Her first appointment was a one year post in 1968-69 at Massachusetts Institute of Technology. Then another temporary post, this time a two year one as a lecturer at the University of California, Berkeley during 1989-71. She describes her search for a permanent position:-
I was told, when looking for jobs after my year at MIT and two years at Berkeley, that people did not hire women, that women were supposed to go home and have babies. So the places interested in my husband - MIT, Stanford, and Princeton - were not interested in hiring me. I remember that I was told that there were nepotism rules and that they could not hire me for this reason, although when I called them on this issue years later they did not remember saying these things ... I ended up at the University of Illinois, Champaign-Urbana because they hired me, and my husband came along. In retrospect I realized how remarkably generous he was because he could have been at MIT, Stanford, or Princeton. I hated Champaign-Urbana - I felt out of place mathematically and socially, and it was ugly, bourgeois and flat.
After being on the faculty at Urbana-Champaign from 1971 to 1976, she moved to the University of Illinois at Chicago where she was promoted to full professor. At this time she:-
... became friends with S T Yau, whom I credit with generously establishing my finally and definitively as a mathematician.
In 1983 she was awarded a MacArthur Prize Fellowship and moved to a professorship at the University of Chicago. In 1988 Uhlenbeck was appointed Professor in the University of Texas at Austin where she also holds the Sid W Richardson Foundation Regents Chair in Mathematics.
Uhlenbeck is a leading expert on partial differential equations and describes her mathematical interests as follows:-
I work on partial differential equations which were originally derived from the need to describe things like electromagnetism, but have undergone a century of change in which they are used in a much more technical fashion to look at the shapes of space. Mathematicians look at imaginary spaces constructed by scientists examining other problems. I started out my mathematics career by working on Palais' modern formulation of a very useful classical theory, the calculus of variations. I decided Einstein's general relativity was too hard, but managed to learn a lot about geometry of space time. I did some very technical work in partial differential equations, made an unsuccessful pass at shock waves, worked in scale invariant variational problems, made a poor stab at three dimensional manifold topology, learned gauge field theory and then some about applications to four dimensional manifolds, and have recently been working n equations with algebraic infinite symmetries.
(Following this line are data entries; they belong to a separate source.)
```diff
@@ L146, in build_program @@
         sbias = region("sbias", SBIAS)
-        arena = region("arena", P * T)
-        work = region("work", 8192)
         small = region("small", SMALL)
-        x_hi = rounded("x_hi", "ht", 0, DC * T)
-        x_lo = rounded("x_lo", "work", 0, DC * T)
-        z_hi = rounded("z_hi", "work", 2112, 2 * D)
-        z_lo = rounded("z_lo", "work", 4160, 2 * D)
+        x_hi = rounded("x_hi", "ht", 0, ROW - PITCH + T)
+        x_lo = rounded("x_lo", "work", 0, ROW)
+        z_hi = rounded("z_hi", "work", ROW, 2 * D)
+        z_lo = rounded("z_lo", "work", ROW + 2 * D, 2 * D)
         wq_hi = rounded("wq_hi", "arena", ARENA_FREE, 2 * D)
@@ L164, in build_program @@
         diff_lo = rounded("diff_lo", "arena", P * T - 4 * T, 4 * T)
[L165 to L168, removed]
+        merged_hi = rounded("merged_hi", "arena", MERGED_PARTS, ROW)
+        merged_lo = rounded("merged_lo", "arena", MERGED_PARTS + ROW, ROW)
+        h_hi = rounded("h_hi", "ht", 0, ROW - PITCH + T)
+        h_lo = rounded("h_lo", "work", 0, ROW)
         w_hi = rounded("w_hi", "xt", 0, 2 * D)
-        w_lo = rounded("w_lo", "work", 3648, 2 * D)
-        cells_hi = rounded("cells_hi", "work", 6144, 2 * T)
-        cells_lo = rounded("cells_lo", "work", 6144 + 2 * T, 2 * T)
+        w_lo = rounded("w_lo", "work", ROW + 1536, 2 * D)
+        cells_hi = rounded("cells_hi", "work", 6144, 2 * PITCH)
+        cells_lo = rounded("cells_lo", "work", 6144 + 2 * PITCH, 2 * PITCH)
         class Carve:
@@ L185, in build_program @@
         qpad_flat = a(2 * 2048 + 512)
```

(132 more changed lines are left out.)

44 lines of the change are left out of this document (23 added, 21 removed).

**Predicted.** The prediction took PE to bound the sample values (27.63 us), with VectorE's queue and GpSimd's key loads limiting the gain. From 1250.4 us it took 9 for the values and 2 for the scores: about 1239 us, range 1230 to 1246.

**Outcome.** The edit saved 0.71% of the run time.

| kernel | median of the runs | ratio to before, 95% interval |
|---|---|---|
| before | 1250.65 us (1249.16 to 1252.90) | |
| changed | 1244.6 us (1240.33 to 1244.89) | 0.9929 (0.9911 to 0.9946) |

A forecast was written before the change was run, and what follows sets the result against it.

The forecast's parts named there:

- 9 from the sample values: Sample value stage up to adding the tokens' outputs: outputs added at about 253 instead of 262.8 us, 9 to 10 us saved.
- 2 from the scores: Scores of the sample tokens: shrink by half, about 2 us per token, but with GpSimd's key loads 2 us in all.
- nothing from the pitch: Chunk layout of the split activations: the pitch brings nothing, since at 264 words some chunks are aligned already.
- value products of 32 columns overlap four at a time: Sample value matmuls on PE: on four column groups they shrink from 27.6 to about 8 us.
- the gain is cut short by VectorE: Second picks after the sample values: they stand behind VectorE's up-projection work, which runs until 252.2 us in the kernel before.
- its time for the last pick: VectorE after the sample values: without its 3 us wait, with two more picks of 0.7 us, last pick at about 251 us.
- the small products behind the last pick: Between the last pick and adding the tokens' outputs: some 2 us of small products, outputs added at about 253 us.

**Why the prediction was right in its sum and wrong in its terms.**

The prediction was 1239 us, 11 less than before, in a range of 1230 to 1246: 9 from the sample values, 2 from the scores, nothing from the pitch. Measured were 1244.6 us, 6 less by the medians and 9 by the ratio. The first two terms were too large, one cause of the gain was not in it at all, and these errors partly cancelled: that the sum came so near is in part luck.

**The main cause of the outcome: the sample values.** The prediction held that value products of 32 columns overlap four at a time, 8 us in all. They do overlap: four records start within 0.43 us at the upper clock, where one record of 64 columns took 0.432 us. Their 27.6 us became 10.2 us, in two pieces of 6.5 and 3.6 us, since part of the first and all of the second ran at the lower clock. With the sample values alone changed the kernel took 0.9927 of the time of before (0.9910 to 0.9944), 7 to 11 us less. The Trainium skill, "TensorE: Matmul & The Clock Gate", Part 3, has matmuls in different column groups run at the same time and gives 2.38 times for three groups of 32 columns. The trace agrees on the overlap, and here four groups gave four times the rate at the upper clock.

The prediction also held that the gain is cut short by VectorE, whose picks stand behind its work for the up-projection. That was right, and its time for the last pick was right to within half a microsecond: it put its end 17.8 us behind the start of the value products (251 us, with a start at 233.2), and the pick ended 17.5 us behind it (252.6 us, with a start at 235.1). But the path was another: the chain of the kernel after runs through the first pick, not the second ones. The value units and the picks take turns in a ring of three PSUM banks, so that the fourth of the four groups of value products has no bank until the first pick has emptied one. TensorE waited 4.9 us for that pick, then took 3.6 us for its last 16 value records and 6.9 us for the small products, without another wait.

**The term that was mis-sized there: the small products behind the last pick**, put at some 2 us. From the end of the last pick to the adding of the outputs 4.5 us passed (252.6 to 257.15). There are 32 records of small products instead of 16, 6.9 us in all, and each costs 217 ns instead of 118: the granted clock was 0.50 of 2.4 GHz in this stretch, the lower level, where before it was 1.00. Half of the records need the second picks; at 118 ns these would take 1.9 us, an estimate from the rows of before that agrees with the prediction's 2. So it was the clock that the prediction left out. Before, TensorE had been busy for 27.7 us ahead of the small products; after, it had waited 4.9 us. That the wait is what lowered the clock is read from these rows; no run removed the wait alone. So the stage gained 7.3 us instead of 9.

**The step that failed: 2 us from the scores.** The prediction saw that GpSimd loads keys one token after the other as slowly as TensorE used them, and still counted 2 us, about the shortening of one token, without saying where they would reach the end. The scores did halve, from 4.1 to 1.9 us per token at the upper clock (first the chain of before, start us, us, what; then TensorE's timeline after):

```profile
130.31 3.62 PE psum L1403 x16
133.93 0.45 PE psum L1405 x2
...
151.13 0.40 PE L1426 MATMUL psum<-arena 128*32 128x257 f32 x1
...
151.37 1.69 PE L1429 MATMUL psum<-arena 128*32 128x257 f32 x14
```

Uhlenbeck's work provided analytic tools to use instantons as an effective geometric tool. In  Simon Donaldson reminisces about the work on the applications of instantons that led him to receive a Fields Medal in 1986. He describes the "bubbling" phenomenon saying:-
In fact the papers of Uhlenbeck which appeared about that time  contained essentially all the analysis required to put this picture on a firm footing. The papers do not discuss "bubbling" explicitly - perhaps the arguments were supposed to be obvious to experts by analogy with the work of Sacks and Uhlenbeck in the harmonic maps case.
In 1988 Uhlenbeck lectured on Instantons and Their Relatives at the Centennial Celebration of the American Mathematical Society. Witten, who gave the next talk on Geometry and quantum field theory at the symposium said:-
In the talk just before mine, Karen Uhlenbeck described some purely mathematical developments that at least roughly might be classified in this area. She described advances in geometry that have been achieved through the study of systems of nonlinear partial differential equations. Among other things, she sketched some aspects of Simon Donaldson's work on the geometry of four-dimensional manifolds, instantons - solutions, that is, of a certain nonlinear system of partial differential equations, the self-dual Yang-Mills equations, which were originally introduced by physicists in the context of quantum field theory.
Two years later, in 1990, Witten received a Fields Medal for his work on topological quantum field theories. At the same International Congress of Mathematicians in Kyoto, Karen Uhlenbeck was a Plenary Speaker.
Among the many honours that Uhlenbeck has received for her work one should mention in particular that she was elected a Member of the American Academy of Arts and Science in 1985 and a Member of the National Academy of Sciences the following year.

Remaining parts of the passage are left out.